Combien vaut vraiment un commerce à reprendre en Belgique ? Découvrez les multiples de valorisation par secteur, les méthodes utilisées par les experts, et comment ne pas se faire piéger sur le prix.

2026-03-30

Vous regardez une annonce. Le vendeur demande 150 000 €. Mais est-ce que ça vaut vraiment ce prix ? C'est souvent la question la plus difficile — et la plus mal répondue — dans une reprise de commerce.

Voici les vrais multiples utilisés sur le marché belge en 2026, secteur par secteur.

La méthode de base : l'EBE et le chiffre d'affaires

Deux indicateurs dominent les négociations belges :

L'EBE (Excédent Brut d'Exploitation) — c'est le bénéfice avant intérêts, impôts, amortissements et provisions. C'est ce que le commerce dégage réellement avant toute décision financière. C'est l'indicateur roi.

Le CA (Chiffre d'Affaires) — moins précis, mais souvent utilisé comme point d'entrée quand on n'a pas encore accès aux comptes détaillés.

Les multiples par secteur

Restauration et horeca

  • Multiple EBE : 1,5× à 3×
  • Multiple CA : 0,3× à 0,6×

La restauration est le secteur où les vendeurs surestiment le plus. Un restaurant avec 500 000 € de CA mais 15% d'EBE (= 75 000 €) devrait se vendre entre 112 000 € et 225 000 €. Pas 400 000 €.

Méfiez-vous des CA annoncés sans comptes officiels. Demandez systématiquement les liasses fiscales des 3 dernières années.

Commerce de détail (vêtements, cadeaux, décoration)

  • Multiple EBE : 1× à 2,5×
  • Multiple CA : 0,15× à 0,4×

Le retail souffre. Les multiples sont bas, et c'est logique — la concurrence e-commerce est réelle. Un commerce de détail qui tourne bien peut néanmoins être une belle opportunité si l'emplacement est irremplaçable.

Services à la personne (coiffure, esthétique, bien-être)

  • Multiple EBE : 1,5× à 3×
  • Multiple CA : 0,3× à 0,5×

Secteur très résistant à la crise. La clientèle est fidèle et locale. Les baux sont souvent longs. Un salon de coiffure établi depuis 10 ans dans un quartier résidentiel bruxellois se revend facilement 2× à 2,5× l'EBE.

Alimentation et épiceries

  • Multiple EBE : 1,5× à 2,5×
  • Multiple CA : 0,1× à 0,2×

Marges faibles mais volume élevé. La valeur est surtout dans le bail et l'emplacement. Cherchez les commerces alimentaires dans des zones résidentielles denses — leur clientèle ne part pas.

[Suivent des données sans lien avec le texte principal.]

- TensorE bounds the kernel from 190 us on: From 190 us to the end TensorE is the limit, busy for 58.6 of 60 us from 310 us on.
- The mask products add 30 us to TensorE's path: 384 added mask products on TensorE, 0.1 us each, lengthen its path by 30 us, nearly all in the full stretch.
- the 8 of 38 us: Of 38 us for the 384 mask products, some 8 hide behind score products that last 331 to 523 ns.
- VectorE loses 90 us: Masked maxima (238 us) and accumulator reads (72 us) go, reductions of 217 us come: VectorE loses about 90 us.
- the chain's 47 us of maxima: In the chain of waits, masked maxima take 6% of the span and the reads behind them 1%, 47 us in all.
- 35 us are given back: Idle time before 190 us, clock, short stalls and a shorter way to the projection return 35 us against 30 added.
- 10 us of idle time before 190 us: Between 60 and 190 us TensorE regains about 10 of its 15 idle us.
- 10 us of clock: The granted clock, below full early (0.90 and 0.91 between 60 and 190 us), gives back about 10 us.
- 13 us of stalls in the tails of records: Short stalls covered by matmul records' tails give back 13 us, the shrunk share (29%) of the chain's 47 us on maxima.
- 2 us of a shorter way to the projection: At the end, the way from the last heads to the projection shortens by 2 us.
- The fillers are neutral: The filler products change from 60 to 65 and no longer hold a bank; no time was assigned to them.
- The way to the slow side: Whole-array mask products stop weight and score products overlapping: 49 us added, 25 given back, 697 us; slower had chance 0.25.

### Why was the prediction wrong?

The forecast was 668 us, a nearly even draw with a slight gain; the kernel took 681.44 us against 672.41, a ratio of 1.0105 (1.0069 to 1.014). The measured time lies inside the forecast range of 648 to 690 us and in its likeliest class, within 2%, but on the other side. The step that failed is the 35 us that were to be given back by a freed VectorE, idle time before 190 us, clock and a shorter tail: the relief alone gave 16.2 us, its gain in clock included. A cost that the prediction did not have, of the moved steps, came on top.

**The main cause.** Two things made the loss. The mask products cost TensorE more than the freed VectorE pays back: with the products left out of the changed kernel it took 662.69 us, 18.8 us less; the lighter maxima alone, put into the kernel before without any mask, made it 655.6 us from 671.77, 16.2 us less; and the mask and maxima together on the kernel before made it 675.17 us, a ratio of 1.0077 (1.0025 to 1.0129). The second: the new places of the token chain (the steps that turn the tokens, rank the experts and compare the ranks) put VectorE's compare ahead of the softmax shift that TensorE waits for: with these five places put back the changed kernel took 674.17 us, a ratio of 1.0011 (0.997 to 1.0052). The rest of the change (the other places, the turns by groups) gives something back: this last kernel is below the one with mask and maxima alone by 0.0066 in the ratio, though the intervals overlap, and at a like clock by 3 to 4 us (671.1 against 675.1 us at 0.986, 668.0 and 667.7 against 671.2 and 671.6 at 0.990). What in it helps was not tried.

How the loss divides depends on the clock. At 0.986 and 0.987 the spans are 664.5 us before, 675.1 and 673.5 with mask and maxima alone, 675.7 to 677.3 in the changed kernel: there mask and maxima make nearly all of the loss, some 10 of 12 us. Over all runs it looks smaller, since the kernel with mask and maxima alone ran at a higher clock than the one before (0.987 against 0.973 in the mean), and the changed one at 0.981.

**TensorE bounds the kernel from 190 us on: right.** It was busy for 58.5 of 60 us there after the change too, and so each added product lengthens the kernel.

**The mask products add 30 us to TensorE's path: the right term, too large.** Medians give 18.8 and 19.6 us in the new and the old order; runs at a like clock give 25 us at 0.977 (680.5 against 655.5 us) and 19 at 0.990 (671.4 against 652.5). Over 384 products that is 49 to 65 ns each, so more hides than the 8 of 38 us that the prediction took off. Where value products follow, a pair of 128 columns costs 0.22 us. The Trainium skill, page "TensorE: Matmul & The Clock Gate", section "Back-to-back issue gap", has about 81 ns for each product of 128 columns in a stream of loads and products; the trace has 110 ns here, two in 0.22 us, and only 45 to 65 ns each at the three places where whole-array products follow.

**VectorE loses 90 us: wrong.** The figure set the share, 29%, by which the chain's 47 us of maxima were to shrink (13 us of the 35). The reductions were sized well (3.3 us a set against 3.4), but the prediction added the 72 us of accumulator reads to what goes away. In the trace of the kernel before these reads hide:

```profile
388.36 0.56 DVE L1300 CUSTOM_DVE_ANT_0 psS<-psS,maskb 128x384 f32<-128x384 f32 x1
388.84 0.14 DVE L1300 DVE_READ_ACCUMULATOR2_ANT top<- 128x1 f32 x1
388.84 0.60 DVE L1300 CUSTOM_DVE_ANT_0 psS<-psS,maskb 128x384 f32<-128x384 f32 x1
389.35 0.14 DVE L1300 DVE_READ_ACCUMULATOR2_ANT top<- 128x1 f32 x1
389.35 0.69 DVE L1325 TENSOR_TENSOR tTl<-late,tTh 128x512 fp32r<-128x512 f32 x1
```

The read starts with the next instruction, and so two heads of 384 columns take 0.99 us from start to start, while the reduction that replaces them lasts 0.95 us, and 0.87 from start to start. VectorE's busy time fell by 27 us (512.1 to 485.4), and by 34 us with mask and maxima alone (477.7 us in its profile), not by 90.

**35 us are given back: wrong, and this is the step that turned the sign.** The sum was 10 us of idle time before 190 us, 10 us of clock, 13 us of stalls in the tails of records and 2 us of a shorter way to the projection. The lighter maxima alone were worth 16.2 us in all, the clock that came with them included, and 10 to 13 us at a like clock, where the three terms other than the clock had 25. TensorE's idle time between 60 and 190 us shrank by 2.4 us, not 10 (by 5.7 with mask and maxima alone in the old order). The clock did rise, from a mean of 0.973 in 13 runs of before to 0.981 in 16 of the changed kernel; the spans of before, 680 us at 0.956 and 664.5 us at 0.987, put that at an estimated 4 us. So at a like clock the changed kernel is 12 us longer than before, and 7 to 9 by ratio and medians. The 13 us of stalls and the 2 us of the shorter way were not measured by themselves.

Boulangeries et pâtisseries artisanales

  • Multiple EBE : 2× à 4×
  • Multiple CA : 0,4× à 0,7×

Les boulangeries artisanales bien établies se vendent cher — et pour de bonnes raisons. La réputation est un actif réel. Comptez entre 2,5× et 3,5× l'EBE pour une affaire saine.

Laveries automatiques et services automatisés

  • Multiple EBE : 3× à 5×
  • Multiple CA : 1× à 2×

Les modèles sans personnel humain se vendent à prime. Peu de concurrence, revenu prévisible, intervention minimale. C'est le modèle le plus recherché par les acquéreurs qui gardent un emploi.

Agences et services B2B

  • Multiple EBE : 2× à 5×
  • CA : variable

Large fourchette selon les contrats récurrents. Un portefeuille de clients sous contrat annuel vaut bien plus qu'une agence au projet. Cherchez les MRR (revenus mensuels récurrents).

Les pièges classiques

Le "CA blanc" non déclaré

Fréquent dans la restauration et le retail. Le vendeur vous parle de 600 000 € de CA mais les comptes BCE n'en montrent que 280 000 €. Problème : vous héritez du passif fiscal si vous rachetez les actions (cession de parts) plutôt que le fonds.

Règle d'or : n'achetez jamais sur la base d'un CA annoncé non justifié par les liasses fiscales.

L'EBE recalculé à la louche

Certains vendeurs (ou leurs conseillers) "retraitent" l'EBE en y ajoutant leur salaire, les investissements personnels passés en charge, les frais de voiture, etc. C'est légitime — mais vérifiez chaque retraitement ligne par ligne.

Le bail qui expire dans 18 mois

Un fonds de commerce sans bail sécurisé vaut 30 à 50% de moins. Vérifiez toujours : durée restante du bail, clauses de renouvellement, historique des loyers.

La dépendance au patron

Si 80% de la clientèle vient pour le propriétaire actuel (coiffeur star, chef cuisinier connu), la valeur chute drastiquement à son départ. Posez-vous la question : est-ce que ce commerce peut fonctionner sans lui ?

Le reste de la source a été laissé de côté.